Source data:
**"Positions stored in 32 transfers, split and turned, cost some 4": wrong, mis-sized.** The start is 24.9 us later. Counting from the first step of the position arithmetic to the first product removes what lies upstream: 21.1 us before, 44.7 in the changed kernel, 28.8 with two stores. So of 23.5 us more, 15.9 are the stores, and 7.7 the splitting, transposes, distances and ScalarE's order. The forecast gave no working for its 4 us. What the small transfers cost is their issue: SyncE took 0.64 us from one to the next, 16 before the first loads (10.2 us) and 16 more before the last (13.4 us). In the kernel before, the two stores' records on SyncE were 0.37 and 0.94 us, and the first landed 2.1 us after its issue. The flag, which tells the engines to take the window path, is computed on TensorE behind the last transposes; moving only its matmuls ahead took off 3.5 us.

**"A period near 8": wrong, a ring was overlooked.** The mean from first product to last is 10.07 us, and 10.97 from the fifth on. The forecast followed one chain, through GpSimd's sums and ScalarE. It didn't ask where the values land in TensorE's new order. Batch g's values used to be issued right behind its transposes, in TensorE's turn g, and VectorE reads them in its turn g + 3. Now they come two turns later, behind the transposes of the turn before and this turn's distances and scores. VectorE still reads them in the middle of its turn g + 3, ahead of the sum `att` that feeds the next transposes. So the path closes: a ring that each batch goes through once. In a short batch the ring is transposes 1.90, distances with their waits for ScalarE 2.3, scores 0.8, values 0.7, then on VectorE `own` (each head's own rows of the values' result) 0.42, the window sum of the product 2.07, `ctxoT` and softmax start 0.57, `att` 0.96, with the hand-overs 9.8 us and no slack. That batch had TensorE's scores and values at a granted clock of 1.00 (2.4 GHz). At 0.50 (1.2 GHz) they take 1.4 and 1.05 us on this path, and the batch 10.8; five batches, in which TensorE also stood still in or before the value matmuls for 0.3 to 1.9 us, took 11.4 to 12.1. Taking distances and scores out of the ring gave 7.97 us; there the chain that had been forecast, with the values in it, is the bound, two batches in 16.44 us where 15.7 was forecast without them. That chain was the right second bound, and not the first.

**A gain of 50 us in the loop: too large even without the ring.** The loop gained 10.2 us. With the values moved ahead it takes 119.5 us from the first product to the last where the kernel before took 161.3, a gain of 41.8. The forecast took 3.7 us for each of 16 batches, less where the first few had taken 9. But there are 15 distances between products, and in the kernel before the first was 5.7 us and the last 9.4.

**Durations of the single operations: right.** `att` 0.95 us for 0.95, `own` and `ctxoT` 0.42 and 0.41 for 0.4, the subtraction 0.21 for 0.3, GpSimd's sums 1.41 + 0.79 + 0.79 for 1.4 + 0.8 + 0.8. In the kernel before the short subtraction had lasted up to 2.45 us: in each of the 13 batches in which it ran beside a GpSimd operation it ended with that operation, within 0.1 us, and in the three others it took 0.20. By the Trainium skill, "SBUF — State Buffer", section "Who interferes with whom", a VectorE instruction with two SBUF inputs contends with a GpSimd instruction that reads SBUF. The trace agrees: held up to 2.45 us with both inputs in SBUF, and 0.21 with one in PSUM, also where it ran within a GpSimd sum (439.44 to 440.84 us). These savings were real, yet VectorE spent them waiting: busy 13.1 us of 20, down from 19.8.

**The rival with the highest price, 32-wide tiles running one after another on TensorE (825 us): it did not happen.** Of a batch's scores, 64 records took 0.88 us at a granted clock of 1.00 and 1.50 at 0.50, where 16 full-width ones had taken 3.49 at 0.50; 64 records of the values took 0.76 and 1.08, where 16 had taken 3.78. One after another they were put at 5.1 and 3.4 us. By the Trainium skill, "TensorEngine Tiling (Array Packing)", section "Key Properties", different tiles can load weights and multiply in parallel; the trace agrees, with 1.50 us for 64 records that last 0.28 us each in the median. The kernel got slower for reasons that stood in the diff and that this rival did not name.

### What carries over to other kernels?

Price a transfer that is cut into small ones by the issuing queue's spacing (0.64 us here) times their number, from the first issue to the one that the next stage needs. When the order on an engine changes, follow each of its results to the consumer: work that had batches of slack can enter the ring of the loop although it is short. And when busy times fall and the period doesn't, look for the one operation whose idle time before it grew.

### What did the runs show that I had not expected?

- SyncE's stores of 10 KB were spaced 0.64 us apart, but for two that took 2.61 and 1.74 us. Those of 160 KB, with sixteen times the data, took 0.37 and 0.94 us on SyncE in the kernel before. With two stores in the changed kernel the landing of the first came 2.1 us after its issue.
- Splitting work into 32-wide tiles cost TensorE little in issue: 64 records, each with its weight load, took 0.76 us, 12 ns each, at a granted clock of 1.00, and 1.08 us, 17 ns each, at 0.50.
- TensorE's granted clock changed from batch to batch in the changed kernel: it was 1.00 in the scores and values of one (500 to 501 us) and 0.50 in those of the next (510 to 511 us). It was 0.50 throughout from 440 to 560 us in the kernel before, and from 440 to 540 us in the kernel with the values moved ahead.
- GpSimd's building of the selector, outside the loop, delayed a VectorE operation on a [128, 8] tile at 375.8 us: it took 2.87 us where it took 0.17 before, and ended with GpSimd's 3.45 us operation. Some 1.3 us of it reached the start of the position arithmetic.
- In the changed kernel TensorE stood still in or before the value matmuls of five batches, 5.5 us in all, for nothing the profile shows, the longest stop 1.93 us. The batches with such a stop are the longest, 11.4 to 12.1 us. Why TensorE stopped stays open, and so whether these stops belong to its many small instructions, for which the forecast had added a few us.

**Exercise aim**
Every record above is to be written out exactly.

**Result of this task**
**"Positions stored in 32 transfers, split and turned, cost some 4": wrong, mis-sized.** The start is 24.9 us later. Counting from the first step of the position arithmetic to the first product removes what lies upstream: 21.1 us before, 44.7 in the changed kernel, 28.8 with two stores. So of 23.5 us more, 15.9 are the stores, and 7.7 the splitting, transposes, distances and ScalarE's order. The forecast gave no working for its 4 us. What the small transfers cost is their issue: SyncE took 0.64 us from one to the next, 16 before the first loads (10.2 us) and 16 more before the last (13.4 us). In the kernel before, the two stores' records on SyncE were 0.37 and 0.94 us, and the first landed 2.1 us after its issue. The flag, which tells the engines to take the window path, is computed on TensorE behind the last transposes; moving only its matmuls ahead took off 3.5 us.

**"A period near 8": wrong, a ring was overlooked.** The mean from first product to last is 10.07 us, and 10.97 from the fifth on. The forecast followed one chain, through GpSimd's sums and ScalarE. It didn't ask where the values land in TensorE's new order. Batch g's values used to be issued right behind its transposes, in TensorE's turn g, and VectorE reads them in its turn g + 3. Now they come two turns later, behind the transposes of the turn before and this turn's distances and scores. VectorE still reads them in the middle of its turn g + 3, ahead of the sum `att` that feeds the next transposes. So the path closes: a ring that each batch goes through once. In a short batch the ring is transposes 1.90, distances with their waits for ScalarE 2.3, scores 0.8, values 0.7, then on VectorE `own` (each head's own rows of the values' result) 0.42, the window sum of the product 2.07, `ctxoT` and softmax start 0.57, `att` 0.96, with the hand-overs 9.8 us and no slack. That batch had TensorE's scores and values at a granted clock of 1.00 (2.4 GHz). At 0.50 (1.2 GHz) they take 1.4 and 1.05 us on this path, and the batch 10.8; five batches, in which TensorE also stood still in or before the value matmuls for 0.3 to 1.9 us, took 11.4 to 12.1. Taking distances and scores out of the ring gave 7.97 us; there the chain that had been forecast, with the values in it, is the bound, two batches in 16.44 us where 15.7 was forecast without them. That chain was the right second bound, and not the first.

**A gain of 50 us in the loop: too large even without the ring.** The loop gained 10.2 us. With the values moved ahead it takes 119.5 us from the first product to the last where the kernel before took 161.3, a gain of 41.8. The forecast took 3.7 us for each of 16 batches, less where the first few had taken 9. But there are 15 distances between products, and in the kernel before the first was 5.7 us and the last 9.4.

**Durations of the single operations: right.** `att` 0.95 us for 0.95, `own` and `ctxoT` 0.42 and 0.41 for 0.4, the subtraction 0.21 for 0.3, GpSimd's sums 1.41 + 0.79 + 0.79 for 1.4 + 0.8 + 0.8. In the kernel before the short subtraction had lasted up to 2.45 us: in each of the 13 batches in which it ran beside a GpSimd operation it ended with that operation, within 0.1 us, and in the three others it took 0.20. By the Trainium skill, "SBUF — State Buffer", section "Who interferes with whom", a VectorE instruction with two SBUF inputs contends with a GpSimd instruction that reads SBUF. The trace agrees: held up to 2.45 us with both inputs in SBUF, and 0.21 with one in PSUM, also where it ran within a GpSimd sum (439.44 to 440.84 us). These savings were real, yet VectorE spent them waiting: busy 13.1 us of 20, down from 19.8.

**The rival with the highest price, 32-wide tiles running one after another on TensorE (825 us): it did not happen.** Of a batch's scores, 64 records took 0.88 us at a granted clock of 1.00 and 1.50 at 0.50, where 16 full-width ones had taken 3.49 at 0.50; 64 records of the values took 0.76 and 1.08, where 16 had taken 3.78. One after another they were put at 5.1 and 3.4 us. By the Trainium skill, "TensorEngine Tiling (Array Packing)", section "Key Properties", different tiles can load weights and multiply in parallel; the trace agrees, with 1.50 us for 64 records that last 0.28 us each in the median. The kernel got slower for reasons that stood in the diff and that this rival did not name.

### What carries over to other kernels?

Price a transfer that is cut into small ones by the issuing queue's spacing (0.64 us here) times their number, from the first issue to the one that the next stage needs. When the order on an engine changes, follow each of its results to the consumer: work that had batches of slack can enter the ring of the loop although it is short. And when busy times fall and the period doesn't, look for the one operation whose idle time before it grew.

### What did the runs show that I had not expected?

- SyncE's stores of 10 KB were spaced 0.64 us apart, but for two that took 2.61 and 1.74 us. Those of 160 KB, with sixteen times the data, took 0.37 and 0.94 us on SyncE in the kernel before. With two stores in the changed kernel the landing of the first came 2.1 us after its issue.
- Splitting work into 32-wide tiles cost TensorE little in issue: 64 records, each with its weight load, took 0.76 us, 12 ns each, at a granted clock of 1.00, and 1.08 us, 17 ns each, at 0.50.
- TensorE's granted clock changed from batch to batch in the changed kernel: it was 1.00 in the scores and values of one (500 to 501 us) and 0.50 in those of the next (510 to 511 us). It was 0.50 throughout from 440 to 560 us in the kernel before, and from 440 to 540 us in the kernel with the values moved ahead.
- GpSimd's building of the selector, outside the loop, delayed a VectorE operation on a [128, 8] tile at 375.8 us: it took 2.87 us where it took 0.17 before, and ended with GpSimd's 3.45 us operation. Some 1.3 us of it reached the start of the position arithmetic.
- In the changed kernel TensorE stood still in or before the value matmuls of five batches, 5.5 us in all, for nothing the profile shows, the longest stop 1.93 us. The batches with such a stop are the longest, 11.4 to 12.1 us. Why TensorE stopped stays open, and so whether these stops belong to its many small instructions, for which the forecast had added a few us.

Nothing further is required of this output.